Wendy Parker, who used to write for the Atlanta Journal-Constitution, put it like this:

For the “role model” burden is a product of a women’s sports movement that preaches the urgency of teaching young girls well, in hopes that they will soon follow along. And further the claim that they can provide a morally superior alternative to the male sports culture feminists loathe.

While it is a good thing to exhibit good behavior and teamwork, respect for opponents and the games they play, the extent to which this demand is made also has the effect of making women athletes one-dimensional characters.
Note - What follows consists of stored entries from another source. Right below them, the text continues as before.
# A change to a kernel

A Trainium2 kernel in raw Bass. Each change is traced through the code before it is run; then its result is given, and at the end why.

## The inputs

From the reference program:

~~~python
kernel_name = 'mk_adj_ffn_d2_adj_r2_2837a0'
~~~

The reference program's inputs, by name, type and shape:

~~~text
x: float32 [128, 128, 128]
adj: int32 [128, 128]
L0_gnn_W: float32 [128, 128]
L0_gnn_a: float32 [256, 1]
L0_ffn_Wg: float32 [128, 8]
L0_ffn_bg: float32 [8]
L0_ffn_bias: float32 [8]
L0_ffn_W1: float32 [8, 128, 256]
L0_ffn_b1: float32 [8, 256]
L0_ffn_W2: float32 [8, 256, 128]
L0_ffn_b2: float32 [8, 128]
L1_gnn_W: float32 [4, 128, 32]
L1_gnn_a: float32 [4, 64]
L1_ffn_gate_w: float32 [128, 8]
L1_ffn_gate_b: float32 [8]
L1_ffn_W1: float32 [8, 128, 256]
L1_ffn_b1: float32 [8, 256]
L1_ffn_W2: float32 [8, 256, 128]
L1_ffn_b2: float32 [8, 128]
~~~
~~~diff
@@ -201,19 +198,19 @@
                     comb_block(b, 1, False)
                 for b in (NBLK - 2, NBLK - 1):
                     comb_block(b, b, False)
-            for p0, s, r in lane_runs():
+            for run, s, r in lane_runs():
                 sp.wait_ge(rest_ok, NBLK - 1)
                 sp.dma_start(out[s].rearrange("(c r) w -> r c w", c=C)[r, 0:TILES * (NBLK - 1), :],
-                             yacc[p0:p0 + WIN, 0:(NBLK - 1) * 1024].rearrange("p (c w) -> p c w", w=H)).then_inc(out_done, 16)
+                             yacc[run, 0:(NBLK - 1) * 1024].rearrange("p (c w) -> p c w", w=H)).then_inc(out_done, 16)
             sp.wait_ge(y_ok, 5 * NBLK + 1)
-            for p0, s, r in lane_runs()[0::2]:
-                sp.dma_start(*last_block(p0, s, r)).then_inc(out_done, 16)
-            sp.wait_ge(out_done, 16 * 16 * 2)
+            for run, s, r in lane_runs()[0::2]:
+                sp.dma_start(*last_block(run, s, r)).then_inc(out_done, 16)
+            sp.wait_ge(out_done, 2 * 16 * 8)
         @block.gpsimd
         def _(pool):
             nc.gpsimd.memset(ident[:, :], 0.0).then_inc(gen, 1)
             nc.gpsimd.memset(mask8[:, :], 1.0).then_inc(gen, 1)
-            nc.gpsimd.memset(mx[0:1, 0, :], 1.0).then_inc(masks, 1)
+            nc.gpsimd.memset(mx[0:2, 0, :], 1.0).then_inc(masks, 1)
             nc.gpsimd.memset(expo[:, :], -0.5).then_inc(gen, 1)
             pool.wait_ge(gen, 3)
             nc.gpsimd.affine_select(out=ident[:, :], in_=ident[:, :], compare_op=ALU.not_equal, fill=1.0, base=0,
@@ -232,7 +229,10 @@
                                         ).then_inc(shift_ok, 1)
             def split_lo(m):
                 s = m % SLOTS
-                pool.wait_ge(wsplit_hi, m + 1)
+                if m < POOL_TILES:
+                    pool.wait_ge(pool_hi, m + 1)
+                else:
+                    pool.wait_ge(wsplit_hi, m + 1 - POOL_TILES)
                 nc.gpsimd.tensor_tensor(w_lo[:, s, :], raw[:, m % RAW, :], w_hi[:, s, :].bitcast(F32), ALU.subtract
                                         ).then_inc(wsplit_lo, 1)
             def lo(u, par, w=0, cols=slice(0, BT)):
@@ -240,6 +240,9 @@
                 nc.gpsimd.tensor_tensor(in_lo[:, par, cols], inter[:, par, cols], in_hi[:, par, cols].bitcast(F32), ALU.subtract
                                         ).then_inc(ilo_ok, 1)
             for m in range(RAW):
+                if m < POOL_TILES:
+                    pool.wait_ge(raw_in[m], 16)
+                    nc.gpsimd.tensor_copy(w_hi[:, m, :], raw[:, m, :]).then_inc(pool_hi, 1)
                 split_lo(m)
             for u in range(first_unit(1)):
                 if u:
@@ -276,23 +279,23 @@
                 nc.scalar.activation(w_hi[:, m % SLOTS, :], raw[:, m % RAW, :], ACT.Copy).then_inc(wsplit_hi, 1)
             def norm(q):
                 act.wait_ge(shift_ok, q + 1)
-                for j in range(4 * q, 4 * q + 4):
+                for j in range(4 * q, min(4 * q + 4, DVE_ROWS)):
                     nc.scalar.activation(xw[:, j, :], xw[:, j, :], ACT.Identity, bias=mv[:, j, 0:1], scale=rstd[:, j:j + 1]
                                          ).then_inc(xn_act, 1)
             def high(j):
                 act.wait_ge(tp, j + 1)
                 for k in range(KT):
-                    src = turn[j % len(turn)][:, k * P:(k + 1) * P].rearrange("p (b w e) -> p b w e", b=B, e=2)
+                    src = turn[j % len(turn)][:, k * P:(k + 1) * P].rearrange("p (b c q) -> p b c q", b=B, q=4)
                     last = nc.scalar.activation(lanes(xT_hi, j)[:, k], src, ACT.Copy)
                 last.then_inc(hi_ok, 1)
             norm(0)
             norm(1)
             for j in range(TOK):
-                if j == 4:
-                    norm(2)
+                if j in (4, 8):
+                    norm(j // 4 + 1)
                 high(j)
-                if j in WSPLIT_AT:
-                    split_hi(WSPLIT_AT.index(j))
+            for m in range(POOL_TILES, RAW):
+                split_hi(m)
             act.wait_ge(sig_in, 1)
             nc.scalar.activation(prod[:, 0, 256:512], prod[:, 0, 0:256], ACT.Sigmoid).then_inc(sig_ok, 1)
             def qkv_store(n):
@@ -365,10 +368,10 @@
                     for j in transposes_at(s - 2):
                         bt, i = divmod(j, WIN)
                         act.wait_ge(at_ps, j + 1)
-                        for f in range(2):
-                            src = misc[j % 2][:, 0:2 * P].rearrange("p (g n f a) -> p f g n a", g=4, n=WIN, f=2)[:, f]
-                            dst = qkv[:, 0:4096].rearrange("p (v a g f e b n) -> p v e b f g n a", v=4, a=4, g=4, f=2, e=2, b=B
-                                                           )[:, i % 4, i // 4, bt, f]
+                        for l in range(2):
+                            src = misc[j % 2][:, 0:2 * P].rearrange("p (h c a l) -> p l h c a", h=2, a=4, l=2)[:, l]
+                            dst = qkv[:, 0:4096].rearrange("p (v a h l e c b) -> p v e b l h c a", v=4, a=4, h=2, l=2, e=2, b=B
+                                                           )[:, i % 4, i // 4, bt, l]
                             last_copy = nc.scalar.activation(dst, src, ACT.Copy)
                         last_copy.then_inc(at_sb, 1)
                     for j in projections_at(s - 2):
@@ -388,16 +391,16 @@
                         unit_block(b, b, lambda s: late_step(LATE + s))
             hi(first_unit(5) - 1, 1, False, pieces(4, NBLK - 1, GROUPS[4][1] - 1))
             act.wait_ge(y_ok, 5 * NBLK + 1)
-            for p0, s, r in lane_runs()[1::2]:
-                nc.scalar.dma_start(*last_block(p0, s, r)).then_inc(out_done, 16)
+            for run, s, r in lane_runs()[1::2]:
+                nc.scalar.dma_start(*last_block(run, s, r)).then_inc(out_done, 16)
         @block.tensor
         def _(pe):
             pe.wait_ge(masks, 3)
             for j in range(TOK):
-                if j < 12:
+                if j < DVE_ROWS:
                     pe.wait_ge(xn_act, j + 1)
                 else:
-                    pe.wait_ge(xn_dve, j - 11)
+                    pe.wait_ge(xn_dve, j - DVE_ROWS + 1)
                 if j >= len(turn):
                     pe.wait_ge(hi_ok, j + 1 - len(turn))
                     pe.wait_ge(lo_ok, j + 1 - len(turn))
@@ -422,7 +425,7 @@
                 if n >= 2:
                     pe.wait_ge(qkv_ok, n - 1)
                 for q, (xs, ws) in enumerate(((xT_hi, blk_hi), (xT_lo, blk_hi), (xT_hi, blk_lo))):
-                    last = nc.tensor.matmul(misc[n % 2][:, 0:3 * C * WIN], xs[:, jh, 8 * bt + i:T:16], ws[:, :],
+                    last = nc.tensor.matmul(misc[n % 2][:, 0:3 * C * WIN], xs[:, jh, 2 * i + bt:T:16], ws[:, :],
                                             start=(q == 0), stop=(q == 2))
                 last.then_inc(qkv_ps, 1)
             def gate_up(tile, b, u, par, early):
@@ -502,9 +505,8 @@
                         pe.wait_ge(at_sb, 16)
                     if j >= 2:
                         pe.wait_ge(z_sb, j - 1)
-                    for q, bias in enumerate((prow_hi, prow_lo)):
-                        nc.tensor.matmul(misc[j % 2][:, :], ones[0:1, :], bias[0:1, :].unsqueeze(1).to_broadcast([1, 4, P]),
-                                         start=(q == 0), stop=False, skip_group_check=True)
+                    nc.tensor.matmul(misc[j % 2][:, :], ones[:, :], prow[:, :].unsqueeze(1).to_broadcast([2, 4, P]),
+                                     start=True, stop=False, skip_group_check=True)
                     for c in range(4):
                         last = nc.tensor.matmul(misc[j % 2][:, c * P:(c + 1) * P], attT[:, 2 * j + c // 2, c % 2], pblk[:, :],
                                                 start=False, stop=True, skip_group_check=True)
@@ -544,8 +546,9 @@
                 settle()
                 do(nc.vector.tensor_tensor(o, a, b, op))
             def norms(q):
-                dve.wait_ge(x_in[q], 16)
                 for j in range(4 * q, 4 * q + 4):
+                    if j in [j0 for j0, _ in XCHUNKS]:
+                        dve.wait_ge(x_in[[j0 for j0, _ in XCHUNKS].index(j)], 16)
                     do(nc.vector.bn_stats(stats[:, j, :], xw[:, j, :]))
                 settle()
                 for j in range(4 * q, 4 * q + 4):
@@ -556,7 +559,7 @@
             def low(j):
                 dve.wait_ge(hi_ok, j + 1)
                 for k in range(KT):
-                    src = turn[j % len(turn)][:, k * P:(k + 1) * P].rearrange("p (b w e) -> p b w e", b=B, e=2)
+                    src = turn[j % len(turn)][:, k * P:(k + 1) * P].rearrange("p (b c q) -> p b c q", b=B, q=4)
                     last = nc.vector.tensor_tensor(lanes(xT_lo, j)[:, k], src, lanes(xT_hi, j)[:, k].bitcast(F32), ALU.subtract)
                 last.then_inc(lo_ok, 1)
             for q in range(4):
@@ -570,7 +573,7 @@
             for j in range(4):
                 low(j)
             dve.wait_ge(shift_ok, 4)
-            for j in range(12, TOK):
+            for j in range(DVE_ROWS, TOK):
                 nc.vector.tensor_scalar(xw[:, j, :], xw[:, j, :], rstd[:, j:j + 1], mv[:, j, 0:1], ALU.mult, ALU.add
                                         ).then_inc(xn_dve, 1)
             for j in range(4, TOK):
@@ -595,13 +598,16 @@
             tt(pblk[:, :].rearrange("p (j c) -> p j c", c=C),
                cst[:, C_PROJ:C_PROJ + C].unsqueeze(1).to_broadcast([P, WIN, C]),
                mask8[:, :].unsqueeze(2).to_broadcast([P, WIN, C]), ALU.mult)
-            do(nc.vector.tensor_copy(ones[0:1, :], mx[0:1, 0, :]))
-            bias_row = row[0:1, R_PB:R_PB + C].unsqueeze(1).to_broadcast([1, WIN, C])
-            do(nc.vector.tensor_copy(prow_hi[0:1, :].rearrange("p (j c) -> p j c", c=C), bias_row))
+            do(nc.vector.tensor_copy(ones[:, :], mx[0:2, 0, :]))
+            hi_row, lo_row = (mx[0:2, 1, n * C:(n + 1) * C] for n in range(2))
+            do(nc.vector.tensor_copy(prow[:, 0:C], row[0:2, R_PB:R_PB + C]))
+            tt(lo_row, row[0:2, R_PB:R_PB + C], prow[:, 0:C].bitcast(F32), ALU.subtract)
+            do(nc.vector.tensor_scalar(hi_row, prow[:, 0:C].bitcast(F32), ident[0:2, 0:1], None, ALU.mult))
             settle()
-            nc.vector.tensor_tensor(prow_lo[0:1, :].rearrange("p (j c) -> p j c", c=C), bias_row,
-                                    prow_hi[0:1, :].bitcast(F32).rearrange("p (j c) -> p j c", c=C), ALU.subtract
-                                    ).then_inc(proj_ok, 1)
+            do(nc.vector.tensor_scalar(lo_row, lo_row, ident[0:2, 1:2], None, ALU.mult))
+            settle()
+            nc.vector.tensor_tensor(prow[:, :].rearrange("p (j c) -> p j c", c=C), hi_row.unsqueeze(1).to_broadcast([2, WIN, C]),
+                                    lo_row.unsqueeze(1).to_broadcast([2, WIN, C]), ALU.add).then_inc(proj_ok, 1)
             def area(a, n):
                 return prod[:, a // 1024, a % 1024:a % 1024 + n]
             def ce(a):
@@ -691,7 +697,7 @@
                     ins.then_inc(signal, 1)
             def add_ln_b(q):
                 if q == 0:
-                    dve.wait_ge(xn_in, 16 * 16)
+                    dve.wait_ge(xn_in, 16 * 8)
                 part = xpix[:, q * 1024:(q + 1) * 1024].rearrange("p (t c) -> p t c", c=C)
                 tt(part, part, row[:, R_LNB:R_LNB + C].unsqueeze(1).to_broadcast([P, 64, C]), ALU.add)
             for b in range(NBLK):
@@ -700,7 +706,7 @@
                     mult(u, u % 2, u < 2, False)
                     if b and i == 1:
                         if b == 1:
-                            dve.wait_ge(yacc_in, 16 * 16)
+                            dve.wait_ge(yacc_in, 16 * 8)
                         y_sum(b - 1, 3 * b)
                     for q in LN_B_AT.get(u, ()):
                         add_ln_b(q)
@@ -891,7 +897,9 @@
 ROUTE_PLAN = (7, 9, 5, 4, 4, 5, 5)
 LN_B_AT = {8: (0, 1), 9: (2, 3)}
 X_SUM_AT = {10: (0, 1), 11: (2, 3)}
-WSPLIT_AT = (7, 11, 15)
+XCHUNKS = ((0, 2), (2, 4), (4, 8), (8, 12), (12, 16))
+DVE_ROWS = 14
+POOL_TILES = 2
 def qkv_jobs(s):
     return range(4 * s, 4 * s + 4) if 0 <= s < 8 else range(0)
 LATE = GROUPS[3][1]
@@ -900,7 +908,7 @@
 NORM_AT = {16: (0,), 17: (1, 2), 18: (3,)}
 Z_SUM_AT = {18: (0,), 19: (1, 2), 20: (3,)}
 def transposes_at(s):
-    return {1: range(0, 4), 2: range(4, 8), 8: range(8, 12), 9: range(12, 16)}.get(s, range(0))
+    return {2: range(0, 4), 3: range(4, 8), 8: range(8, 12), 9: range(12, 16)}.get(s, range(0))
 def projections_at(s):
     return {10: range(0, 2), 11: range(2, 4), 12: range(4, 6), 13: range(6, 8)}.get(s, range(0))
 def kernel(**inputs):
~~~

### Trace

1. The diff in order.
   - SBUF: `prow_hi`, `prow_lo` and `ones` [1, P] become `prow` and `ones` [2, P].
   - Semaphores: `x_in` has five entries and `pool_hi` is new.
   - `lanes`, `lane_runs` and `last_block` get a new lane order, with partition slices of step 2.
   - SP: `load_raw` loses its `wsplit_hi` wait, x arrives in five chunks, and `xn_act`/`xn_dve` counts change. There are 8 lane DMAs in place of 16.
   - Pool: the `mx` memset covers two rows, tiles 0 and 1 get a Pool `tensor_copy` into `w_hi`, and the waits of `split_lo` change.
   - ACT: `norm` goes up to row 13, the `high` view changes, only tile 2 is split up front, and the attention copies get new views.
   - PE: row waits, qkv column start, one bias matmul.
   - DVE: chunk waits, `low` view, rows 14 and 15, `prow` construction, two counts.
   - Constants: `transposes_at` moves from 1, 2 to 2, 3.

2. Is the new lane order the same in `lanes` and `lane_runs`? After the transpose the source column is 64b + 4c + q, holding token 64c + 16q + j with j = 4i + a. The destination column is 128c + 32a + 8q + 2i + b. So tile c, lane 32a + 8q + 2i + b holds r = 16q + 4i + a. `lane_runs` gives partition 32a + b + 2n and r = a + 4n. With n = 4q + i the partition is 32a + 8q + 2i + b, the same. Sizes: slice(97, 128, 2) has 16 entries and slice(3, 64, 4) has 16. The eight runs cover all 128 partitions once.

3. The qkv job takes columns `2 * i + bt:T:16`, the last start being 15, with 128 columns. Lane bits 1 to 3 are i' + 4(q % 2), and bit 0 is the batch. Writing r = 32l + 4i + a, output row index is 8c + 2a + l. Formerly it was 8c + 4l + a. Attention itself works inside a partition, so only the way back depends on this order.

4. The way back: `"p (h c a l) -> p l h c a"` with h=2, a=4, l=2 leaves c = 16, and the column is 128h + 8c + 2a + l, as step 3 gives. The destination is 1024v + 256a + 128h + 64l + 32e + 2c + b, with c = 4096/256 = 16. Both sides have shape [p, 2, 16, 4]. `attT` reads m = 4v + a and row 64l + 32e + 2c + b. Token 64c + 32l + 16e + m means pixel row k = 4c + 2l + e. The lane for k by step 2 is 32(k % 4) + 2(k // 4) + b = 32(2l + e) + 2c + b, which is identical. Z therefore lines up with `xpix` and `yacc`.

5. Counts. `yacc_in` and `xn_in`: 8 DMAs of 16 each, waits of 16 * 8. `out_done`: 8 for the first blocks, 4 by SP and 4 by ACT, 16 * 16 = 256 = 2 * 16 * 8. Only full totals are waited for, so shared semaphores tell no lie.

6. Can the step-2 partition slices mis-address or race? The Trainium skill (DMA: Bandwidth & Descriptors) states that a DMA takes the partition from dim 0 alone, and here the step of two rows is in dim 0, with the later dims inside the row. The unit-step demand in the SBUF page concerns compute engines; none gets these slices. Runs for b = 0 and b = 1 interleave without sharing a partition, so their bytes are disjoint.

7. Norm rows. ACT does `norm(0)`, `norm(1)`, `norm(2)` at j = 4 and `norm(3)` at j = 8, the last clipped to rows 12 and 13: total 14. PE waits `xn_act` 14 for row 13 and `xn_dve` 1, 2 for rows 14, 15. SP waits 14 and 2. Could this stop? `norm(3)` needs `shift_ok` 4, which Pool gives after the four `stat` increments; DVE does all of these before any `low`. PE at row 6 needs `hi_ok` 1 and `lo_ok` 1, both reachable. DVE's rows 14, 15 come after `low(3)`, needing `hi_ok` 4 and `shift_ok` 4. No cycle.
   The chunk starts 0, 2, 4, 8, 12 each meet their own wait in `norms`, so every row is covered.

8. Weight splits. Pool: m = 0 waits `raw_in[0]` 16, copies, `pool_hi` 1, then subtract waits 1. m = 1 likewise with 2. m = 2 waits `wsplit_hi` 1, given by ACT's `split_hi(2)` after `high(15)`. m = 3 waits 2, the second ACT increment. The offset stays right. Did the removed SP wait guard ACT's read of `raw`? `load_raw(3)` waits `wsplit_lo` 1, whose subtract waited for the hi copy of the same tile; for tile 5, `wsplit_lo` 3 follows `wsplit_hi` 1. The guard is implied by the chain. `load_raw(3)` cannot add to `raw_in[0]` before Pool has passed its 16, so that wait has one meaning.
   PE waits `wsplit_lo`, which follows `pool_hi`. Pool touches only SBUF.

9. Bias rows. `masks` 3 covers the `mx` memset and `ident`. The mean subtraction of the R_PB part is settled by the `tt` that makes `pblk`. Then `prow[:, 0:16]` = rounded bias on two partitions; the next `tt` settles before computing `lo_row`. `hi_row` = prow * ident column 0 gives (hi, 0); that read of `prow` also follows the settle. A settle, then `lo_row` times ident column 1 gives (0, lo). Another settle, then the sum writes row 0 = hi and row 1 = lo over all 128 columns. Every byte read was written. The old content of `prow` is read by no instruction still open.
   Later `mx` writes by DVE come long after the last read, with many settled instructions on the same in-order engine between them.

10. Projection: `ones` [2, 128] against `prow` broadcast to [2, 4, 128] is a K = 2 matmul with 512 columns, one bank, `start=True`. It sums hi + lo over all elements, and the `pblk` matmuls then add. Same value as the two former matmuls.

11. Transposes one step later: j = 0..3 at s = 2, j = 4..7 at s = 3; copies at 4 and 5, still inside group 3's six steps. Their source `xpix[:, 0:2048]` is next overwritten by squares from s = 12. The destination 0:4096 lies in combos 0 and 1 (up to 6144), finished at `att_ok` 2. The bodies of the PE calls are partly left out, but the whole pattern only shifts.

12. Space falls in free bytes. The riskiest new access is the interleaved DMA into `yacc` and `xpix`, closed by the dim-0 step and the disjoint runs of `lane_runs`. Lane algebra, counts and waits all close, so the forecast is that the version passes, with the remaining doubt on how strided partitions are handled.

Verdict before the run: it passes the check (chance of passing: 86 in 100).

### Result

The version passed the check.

It denies the reality that they are human beings, filled with the same contradictions, grievances, anger and unbecoming traits as men.

I am not a huge fan of the disdain with which Parker regards feminism (I mean, duh), and she’d probably find my blog part of the whole women’s sports movement she loathes, but I think her core point – which is that female athletes are expected to be as bland and inoffensive as possible in service of a larger ideological movement – is one that is perfectly valid.  When you make a person into a symbol, you take away their ability to be complex and contradictory and, yes, cool.

But I’m going to go further and say that it’s not just female athletes who are punished for exhibiting the traits we consider “cool” – it’s women in general.  As a culture, we don’t much care for women who are insouciant, who do their own thing, who decide upon their own path in life and follow that through to its end.  Yes, we say we love “independent women,” as long as their independence is, in the words of Destiny’s Child, limited to buying “the shoes on my feet…the clothes I’m wearing…the rocks I’m rockin’.”  But aside from that, it’s don’t bend your gender, don’t cause trouble, don’t be sloppy, don’t have lots of boyfriends (or girlfriends), don’t be flashy, don’t argue with refs, don’t talk shit, don’t do this, don’t do that, just keep your head down, work hard and, most importantly, play nice.

Meh. It’s so dispassionate.  It’s so uninteresting.  I’m not saying you have to be an asshole to be cool, but I am saying it helps to be unafraid to stick up for yourself when need be, to be willing to throw yourself out there and even fail.   You need the freedom to try things and to fuck up sometimes.  Otherwise, what are you?  You’re perfect, but you’re boring.  That’s okay if that’s your bag, but it’s not mine and it never has been.